Ecrit par Marie Vingtras et publié en 2021, Blizzard est un roman à suspens, comparable à un thriller en cinéma. Le début n’est pas très clair, puis le scénario se construit, se reconstruit tout au long de l'oeuvre.
A partir de la disparition d’un enfant, Thomas, perdu dans une tempête de neige, alors qu'il était accompagné de Bess, on découvre peu à peu de nouveaux personnages (Benedict, Cole, Freeman et Clifford), qui racontent sous forme de petits chapitres, leur vie et leur histoire. Ces personnages nous permettent d’avancer dans le scénario et de nous demander où est Thomas, pourquoi Bess et lui sont-ils sortis par un tel blizzard ; bien d'autres questions encore. Cette œuvre est aussi l'occasion de parler de problèmes graves, qui nous paraissent tellement graves que l’on ne pense pas être concernés. On y parle de violences, de violences choquantes, de la violence physique à laquelle chaque personnage se trouve confronté. On y parle également de problèmes sociaux (la mort de proches, la peur et la maltraitance). Le livre fait aussi une grande place au sexisme qui est incarné de manière terrifiante et très bouleversante par les personnages de Cole et Clifford et c’est ce qu’il m’a le plus choqué en tant que lecteur. Rarement, dans des œuvres la violence est montrée du point de vue du criminel. Or, ici, le fait qu’on sache la pensée de Clifford, par exemple, traduit de manière forte ce qui est ou va être vécu par la victime. Cole dit des choses violentes et terribles ; il parle de viol comme si cela n’avait rien de grave ou de malsain. Il dit par exemple parlant de Clifford : « Ça le démangeait de lui rendre une petite visite […] pour lui montrer deux trois trucs qu’on peut faire avec une fille quand on est un homme. » (p.125) et pour continuer Cole déclare :« Je lui ai dit de ne pas se priver pour moi, qu’il avait ma bénédiction » (p.125). Cette banalisation répugnante dans l'évocation des faits nous indigne contre ce personnage. C'est pourtant intéressant d'avoir la parole de Cole, preuve de l’originalité de ce roman. .
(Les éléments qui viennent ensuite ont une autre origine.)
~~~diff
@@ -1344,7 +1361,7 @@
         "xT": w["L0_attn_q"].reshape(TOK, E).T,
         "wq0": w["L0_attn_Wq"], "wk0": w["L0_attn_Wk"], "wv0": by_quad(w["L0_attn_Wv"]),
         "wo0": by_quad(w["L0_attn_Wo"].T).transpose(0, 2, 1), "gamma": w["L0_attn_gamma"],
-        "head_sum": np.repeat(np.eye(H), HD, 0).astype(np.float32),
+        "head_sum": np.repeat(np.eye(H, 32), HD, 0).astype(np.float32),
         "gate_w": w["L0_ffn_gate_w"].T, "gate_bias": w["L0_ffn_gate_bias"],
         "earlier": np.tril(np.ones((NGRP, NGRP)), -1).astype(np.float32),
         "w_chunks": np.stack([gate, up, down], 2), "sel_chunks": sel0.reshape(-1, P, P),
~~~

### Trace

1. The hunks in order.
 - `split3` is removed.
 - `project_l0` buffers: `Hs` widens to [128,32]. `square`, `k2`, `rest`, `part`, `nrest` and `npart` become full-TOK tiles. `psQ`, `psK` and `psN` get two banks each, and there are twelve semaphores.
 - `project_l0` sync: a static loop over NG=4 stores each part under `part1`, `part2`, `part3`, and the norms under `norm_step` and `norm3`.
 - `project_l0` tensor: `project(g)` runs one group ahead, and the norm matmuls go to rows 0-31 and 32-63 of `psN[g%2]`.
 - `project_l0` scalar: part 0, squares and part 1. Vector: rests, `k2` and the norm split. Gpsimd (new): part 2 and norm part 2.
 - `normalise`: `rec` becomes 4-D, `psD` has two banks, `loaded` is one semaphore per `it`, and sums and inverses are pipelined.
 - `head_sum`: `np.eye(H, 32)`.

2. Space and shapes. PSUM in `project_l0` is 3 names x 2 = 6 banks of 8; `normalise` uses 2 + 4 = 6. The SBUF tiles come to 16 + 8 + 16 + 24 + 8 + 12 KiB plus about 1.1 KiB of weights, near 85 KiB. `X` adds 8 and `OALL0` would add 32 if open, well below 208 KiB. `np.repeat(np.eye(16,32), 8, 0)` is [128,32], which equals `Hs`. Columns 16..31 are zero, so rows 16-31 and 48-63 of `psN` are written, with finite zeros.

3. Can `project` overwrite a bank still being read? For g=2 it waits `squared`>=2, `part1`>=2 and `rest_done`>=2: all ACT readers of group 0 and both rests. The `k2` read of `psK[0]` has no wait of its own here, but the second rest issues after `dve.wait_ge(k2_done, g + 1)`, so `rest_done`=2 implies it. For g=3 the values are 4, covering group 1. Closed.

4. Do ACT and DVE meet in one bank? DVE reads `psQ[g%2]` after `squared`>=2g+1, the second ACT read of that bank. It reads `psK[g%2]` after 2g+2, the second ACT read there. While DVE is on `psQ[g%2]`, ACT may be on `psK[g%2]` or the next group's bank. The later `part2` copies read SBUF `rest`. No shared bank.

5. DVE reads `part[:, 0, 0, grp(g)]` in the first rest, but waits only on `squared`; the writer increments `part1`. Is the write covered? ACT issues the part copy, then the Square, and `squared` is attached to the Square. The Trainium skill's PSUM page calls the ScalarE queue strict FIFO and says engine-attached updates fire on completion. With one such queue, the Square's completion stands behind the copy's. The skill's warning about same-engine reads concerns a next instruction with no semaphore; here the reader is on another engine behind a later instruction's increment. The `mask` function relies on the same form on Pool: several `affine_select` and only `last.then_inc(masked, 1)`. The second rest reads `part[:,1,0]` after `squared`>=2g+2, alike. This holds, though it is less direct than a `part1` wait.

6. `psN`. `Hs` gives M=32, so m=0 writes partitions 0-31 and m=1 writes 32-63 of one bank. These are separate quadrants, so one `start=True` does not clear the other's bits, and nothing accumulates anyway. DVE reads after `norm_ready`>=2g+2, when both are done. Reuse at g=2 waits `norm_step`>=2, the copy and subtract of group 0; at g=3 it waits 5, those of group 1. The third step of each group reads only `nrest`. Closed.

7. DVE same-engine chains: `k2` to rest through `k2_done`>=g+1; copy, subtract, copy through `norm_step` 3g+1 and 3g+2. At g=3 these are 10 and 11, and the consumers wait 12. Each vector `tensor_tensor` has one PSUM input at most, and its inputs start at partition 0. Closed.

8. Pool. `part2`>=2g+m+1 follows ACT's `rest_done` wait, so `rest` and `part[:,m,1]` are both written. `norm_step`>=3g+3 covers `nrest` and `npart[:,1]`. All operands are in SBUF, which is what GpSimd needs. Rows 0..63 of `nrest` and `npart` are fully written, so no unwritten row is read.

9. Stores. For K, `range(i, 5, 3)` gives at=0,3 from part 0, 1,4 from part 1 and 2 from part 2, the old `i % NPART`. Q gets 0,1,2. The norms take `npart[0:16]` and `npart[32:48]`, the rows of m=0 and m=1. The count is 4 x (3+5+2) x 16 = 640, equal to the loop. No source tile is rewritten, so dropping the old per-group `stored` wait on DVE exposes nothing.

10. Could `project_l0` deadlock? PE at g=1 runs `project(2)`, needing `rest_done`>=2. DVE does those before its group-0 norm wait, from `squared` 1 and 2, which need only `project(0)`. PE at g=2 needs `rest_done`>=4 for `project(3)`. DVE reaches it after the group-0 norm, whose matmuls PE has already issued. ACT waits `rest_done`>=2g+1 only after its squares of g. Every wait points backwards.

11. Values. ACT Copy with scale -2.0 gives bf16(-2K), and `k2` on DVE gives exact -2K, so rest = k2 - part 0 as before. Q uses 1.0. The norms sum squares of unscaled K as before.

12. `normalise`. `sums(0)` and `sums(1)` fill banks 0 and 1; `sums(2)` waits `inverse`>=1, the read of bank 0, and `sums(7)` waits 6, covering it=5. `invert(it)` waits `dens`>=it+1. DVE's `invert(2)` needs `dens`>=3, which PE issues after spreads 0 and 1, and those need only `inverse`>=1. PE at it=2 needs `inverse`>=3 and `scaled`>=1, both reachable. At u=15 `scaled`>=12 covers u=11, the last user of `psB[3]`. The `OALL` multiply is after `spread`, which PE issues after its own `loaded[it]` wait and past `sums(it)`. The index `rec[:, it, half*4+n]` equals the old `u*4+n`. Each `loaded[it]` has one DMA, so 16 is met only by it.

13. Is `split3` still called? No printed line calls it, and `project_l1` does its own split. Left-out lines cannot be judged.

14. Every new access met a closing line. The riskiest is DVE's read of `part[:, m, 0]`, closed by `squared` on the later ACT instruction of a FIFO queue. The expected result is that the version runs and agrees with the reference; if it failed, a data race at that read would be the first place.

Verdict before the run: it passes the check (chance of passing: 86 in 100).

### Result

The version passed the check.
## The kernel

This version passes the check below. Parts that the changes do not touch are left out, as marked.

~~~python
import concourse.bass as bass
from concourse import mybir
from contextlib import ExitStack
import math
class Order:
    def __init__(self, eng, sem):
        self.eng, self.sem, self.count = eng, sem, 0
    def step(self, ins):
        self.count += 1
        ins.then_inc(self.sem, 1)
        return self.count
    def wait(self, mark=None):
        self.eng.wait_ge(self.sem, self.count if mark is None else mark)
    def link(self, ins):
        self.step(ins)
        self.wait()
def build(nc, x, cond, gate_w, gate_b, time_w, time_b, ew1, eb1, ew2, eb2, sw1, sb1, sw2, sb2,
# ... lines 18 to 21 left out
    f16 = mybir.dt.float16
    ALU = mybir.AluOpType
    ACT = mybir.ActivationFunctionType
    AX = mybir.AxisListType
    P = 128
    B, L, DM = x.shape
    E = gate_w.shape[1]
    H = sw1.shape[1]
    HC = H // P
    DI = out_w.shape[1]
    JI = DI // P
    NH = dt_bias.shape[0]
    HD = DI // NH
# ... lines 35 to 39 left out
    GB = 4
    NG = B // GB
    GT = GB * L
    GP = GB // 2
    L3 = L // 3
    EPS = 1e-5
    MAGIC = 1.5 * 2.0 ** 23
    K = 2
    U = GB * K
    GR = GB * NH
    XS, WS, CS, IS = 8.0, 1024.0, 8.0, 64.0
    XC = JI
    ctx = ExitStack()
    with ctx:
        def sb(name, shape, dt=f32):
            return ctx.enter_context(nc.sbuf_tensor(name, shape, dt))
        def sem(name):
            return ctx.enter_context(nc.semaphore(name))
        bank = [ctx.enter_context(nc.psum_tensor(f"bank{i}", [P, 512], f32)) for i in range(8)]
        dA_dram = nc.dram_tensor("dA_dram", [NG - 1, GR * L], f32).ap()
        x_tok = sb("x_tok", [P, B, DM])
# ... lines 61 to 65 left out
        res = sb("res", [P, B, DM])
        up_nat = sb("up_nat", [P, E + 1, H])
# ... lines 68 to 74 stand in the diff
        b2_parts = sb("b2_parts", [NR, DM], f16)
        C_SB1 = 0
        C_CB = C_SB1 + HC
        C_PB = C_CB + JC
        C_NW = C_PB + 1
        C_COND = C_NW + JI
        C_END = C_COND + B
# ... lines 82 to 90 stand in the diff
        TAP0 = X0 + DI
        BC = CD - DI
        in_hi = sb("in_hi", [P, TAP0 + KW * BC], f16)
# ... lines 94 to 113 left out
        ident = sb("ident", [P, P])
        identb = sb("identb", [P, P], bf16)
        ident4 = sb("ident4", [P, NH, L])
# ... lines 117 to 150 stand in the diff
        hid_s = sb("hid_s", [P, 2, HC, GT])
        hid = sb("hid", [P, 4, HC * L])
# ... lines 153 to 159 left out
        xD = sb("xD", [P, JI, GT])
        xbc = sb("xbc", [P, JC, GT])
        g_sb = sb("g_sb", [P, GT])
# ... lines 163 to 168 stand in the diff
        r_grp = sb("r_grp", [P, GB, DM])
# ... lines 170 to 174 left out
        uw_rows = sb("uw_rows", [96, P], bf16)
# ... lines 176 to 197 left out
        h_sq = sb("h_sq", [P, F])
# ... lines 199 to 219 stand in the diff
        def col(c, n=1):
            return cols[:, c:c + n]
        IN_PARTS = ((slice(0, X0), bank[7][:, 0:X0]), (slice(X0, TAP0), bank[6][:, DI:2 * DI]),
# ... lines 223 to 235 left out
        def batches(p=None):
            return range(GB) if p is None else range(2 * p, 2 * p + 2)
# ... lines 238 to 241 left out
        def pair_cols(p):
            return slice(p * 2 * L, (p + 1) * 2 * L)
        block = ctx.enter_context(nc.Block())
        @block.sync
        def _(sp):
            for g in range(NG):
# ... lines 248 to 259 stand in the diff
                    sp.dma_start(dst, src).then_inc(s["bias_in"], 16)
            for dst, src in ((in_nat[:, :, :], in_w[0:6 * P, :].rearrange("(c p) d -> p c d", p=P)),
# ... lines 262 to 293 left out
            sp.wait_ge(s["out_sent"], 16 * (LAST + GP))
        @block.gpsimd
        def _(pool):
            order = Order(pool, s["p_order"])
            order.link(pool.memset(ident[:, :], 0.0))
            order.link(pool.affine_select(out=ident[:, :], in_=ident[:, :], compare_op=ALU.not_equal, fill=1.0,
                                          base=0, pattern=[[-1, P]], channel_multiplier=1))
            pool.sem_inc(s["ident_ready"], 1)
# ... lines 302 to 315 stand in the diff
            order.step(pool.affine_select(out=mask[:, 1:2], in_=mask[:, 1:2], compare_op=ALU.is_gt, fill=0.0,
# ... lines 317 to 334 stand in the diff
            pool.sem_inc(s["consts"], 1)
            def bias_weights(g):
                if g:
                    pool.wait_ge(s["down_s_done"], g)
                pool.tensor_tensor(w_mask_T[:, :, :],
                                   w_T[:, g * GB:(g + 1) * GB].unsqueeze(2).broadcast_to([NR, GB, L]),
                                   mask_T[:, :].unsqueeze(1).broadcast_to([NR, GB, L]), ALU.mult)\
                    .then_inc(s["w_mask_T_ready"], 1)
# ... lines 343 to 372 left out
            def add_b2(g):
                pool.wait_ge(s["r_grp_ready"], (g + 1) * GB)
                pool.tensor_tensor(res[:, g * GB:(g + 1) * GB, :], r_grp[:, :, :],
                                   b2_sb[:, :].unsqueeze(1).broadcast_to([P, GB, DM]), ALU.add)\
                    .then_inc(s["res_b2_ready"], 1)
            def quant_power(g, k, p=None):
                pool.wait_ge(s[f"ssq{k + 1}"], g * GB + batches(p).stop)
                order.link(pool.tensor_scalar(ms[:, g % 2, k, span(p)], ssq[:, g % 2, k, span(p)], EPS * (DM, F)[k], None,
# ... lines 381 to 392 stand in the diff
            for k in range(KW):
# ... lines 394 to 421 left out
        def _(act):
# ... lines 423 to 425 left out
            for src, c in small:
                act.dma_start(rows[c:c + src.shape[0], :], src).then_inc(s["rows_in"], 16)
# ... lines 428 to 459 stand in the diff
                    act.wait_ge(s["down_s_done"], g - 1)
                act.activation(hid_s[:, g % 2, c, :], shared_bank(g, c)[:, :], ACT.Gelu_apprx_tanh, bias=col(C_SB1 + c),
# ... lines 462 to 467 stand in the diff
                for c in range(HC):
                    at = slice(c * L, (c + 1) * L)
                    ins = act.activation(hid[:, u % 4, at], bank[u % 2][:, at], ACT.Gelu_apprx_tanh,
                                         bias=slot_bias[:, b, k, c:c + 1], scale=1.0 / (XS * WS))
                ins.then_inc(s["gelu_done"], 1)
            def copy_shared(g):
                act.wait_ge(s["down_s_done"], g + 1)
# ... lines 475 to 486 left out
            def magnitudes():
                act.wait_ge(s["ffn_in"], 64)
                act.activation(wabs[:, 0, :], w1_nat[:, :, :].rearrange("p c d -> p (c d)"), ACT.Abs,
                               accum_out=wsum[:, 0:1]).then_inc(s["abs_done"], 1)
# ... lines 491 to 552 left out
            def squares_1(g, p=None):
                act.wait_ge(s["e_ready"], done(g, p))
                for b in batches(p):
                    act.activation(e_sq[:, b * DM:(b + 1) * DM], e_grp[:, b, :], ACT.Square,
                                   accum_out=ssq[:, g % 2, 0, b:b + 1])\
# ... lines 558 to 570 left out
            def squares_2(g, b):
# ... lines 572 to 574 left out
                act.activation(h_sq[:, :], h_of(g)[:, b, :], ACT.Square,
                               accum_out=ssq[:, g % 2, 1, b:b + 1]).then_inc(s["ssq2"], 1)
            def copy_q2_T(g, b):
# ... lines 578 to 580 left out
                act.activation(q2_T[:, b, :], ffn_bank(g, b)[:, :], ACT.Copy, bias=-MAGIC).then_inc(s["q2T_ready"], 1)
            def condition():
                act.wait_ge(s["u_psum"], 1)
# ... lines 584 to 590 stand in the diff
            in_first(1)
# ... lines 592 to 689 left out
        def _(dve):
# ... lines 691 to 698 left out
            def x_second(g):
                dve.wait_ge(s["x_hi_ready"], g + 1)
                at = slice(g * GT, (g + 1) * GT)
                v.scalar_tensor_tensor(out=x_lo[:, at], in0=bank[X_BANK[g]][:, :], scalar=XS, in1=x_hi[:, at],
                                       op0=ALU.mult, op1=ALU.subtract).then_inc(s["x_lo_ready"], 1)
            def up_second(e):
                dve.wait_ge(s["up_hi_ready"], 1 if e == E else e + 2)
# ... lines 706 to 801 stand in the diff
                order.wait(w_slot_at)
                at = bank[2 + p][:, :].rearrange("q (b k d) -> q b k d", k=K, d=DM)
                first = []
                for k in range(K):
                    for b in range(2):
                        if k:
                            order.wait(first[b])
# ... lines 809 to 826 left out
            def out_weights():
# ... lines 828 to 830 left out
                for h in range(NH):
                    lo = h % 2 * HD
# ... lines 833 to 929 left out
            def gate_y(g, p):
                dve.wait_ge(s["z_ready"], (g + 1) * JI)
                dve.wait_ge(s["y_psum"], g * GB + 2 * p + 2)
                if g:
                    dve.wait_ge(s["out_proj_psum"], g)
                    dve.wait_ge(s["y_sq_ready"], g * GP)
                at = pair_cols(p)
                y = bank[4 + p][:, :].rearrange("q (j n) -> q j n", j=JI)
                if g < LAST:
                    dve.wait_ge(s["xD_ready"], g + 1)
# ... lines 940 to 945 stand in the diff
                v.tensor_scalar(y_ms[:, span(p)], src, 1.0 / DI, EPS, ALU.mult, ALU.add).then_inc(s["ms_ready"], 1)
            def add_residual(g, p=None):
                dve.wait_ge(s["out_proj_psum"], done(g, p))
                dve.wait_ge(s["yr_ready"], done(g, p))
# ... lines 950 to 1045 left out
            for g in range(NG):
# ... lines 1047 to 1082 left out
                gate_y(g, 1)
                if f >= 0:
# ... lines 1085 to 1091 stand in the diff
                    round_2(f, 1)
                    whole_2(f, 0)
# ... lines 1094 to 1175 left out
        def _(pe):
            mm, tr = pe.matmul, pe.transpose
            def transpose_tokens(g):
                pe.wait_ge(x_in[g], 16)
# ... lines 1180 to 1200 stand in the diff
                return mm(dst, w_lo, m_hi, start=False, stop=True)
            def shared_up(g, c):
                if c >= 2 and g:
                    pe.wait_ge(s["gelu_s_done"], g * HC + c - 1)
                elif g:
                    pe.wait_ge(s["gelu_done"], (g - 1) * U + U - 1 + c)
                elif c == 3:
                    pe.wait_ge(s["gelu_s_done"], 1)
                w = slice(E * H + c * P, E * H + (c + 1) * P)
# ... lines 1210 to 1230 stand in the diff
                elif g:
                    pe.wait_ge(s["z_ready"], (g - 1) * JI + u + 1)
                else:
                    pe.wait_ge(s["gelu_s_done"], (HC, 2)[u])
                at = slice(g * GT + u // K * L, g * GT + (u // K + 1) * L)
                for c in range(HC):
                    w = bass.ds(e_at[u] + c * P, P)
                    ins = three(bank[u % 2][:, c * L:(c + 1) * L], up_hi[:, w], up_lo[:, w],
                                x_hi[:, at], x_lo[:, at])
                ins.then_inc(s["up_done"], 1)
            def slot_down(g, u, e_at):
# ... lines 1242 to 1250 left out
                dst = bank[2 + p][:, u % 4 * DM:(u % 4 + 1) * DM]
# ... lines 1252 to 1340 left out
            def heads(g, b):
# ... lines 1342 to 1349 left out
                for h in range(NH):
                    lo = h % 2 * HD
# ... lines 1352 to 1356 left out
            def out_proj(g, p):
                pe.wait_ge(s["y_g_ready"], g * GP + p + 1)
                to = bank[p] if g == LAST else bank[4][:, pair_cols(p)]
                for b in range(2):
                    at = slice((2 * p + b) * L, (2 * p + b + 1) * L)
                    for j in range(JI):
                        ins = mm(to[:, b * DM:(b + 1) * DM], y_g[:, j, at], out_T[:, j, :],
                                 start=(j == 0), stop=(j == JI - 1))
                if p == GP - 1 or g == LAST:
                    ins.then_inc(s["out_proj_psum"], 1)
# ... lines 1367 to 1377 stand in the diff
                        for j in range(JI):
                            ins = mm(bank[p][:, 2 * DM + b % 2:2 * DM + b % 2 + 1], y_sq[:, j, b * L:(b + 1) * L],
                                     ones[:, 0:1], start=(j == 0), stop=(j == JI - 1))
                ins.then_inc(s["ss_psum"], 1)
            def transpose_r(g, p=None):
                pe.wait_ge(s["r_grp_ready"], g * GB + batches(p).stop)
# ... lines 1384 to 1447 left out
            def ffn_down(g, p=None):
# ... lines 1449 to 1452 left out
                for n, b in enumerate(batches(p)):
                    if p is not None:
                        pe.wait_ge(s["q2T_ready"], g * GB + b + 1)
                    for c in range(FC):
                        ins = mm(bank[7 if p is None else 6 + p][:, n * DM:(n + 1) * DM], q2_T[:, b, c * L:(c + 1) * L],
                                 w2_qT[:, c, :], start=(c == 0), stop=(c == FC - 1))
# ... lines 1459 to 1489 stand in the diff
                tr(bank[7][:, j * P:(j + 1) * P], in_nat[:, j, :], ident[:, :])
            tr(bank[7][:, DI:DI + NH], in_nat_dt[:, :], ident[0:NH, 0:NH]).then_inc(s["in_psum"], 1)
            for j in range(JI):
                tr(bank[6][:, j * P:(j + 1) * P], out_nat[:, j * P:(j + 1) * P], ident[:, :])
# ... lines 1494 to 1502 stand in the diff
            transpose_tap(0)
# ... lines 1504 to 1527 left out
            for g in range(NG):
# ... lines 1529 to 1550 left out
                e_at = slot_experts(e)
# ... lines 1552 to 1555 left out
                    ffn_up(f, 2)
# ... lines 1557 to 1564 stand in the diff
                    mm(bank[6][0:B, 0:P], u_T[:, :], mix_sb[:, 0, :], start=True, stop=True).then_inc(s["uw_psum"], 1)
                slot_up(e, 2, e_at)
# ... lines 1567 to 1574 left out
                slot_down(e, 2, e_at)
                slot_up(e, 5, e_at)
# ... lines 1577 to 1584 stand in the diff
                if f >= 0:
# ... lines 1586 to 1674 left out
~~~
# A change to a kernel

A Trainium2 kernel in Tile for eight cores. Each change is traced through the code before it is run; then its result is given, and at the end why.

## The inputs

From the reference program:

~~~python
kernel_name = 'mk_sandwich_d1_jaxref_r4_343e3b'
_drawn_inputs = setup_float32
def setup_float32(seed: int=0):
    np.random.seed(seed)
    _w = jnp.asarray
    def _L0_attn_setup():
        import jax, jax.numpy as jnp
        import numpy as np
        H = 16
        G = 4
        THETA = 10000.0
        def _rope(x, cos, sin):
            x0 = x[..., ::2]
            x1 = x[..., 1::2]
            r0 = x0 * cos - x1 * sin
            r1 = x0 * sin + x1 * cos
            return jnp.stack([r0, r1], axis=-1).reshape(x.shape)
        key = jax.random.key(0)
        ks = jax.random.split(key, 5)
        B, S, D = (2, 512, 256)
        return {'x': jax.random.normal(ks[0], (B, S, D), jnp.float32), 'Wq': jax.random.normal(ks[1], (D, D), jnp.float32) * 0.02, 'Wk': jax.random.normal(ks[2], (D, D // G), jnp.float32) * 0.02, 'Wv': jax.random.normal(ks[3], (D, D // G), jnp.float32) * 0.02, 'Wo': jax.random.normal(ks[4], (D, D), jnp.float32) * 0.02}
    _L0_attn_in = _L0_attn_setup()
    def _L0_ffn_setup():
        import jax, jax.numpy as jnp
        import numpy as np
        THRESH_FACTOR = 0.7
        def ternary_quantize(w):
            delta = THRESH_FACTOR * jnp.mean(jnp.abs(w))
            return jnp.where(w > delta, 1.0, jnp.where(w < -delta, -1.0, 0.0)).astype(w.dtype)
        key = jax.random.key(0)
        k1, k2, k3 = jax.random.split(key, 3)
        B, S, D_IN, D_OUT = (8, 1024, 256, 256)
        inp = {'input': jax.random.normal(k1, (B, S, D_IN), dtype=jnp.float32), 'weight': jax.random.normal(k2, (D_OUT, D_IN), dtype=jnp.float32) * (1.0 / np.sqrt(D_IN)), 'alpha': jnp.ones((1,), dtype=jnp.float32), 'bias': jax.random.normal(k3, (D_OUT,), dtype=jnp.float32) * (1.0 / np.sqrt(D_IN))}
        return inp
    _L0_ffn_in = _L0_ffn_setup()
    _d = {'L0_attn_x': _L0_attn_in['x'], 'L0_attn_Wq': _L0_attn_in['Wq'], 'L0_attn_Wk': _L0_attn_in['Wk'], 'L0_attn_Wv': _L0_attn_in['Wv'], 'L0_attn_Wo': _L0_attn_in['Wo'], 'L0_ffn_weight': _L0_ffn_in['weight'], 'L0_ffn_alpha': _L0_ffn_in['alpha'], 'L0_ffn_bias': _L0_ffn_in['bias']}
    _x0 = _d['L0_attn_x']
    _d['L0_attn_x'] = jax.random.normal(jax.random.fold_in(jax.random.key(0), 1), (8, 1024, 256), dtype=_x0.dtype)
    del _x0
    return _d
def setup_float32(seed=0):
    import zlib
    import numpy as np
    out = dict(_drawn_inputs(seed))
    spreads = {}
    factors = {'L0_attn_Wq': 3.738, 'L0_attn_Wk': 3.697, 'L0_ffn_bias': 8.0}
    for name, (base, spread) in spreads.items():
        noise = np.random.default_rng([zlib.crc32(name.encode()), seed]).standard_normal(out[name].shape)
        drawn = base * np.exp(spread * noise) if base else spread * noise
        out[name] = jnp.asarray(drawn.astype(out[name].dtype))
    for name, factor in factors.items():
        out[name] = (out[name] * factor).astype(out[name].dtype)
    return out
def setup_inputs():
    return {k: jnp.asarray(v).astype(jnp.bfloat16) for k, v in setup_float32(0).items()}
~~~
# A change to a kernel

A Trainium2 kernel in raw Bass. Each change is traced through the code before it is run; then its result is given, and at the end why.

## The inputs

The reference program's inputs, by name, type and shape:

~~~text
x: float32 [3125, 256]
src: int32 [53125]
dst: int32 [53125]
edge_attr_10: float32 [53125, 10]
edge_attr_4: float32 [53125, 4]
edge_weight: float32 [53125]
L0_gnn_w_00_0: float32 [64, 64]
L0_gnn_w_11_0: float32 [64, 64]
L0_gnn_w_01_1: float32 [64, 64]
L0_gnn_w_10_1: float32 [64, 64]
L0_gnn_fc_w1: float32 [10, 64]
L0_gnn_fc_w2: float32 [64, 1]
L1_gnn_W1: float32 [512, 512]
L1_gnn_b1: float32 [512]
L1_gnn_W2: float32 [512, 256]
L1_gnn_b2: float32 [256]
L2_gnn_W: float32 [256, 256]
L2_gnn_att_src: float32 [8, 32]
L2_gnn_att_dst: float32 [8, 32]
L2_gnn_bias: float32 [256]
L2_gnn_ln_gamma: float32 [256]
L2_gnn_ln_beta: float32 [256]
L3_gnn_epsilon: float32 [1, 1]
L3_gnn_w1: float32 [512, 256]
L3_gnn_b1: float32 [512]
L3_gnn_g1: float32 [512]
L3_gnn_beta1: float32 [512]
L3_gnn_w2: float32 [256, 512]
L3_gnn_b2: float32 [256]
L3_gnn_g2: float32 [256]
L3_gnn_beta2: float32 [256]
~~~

Blizzard, c’est le titre du livre , mais aussi la situation de la première scène qui entraîne la suite de l’histoire. Cette première scène engage le lecteur à se questionner sur cette disparition de Thomas et le pousse à continuer impatiemment le roman pour en savoir plus. C'est un choix d'amorce typique des œuvres de suspens (une énigme dès la première page) qui m’a d’ailleurs particulièrement plu. La fin est l’éclaircissement total cette énigme posée au commencement du livre. L’enfant est retrouvé, les problèmes avec les personnages de Cole et Clifford sont réglés, et tout se termine par la parole de Freeman, l’ancien soldat. Il y a beaucoup à retenir dans ce livre (comment l'intrigue va relier l'histoire des personnages, l'organisation des chapitres etc.). Mais, ce qui a le plus retenu mon attention est la dimension complexe des personnages. Chacun possède une humanité différente (de la compassion à la violence) qui le rend attachant ou pas. Freeman est un bon exemple de cette humanité, et il est d’ailleurs mon favori. Freeman est un homme complexe, mais qui laisse des questions et des surprises sur sa façon d’être . On découvre peu à peu les facettes de cet attachant personnage (un vieil homme fort, mais mystérieux et tourmenté). Son histoire devient intéressante lorsque l’on apprend les souffrances mentales qu’il a vécues et les souffrances physiques atroces (ses camarades tués au combat). Au retour de son engagement dans l'armée, il trouve une femme avec qui il a un enfant. Les tourments laissent place à la joie ; il semble peu à peu se rétablir de ses souffrances. Mais un nouveau malheur le frappe, qui en fait le surprenant assassin de son fils. Avec cet évènement et son passé, on arrive à différencier les criminels véritables, et ceux que la vie a bouleversés. Car, malgré ce meurtre, il reste un homme bon et attachant.
Ce livre m’a beaucoup plu dans sa complexité bien organisée. Mais c’est surtout un roman intéressant par la vision qu'il donne de l’humanité et de l’Homme. Les personnages ont un sens ; ils sont tellement bien construits qu'ils en paraissent presque réels.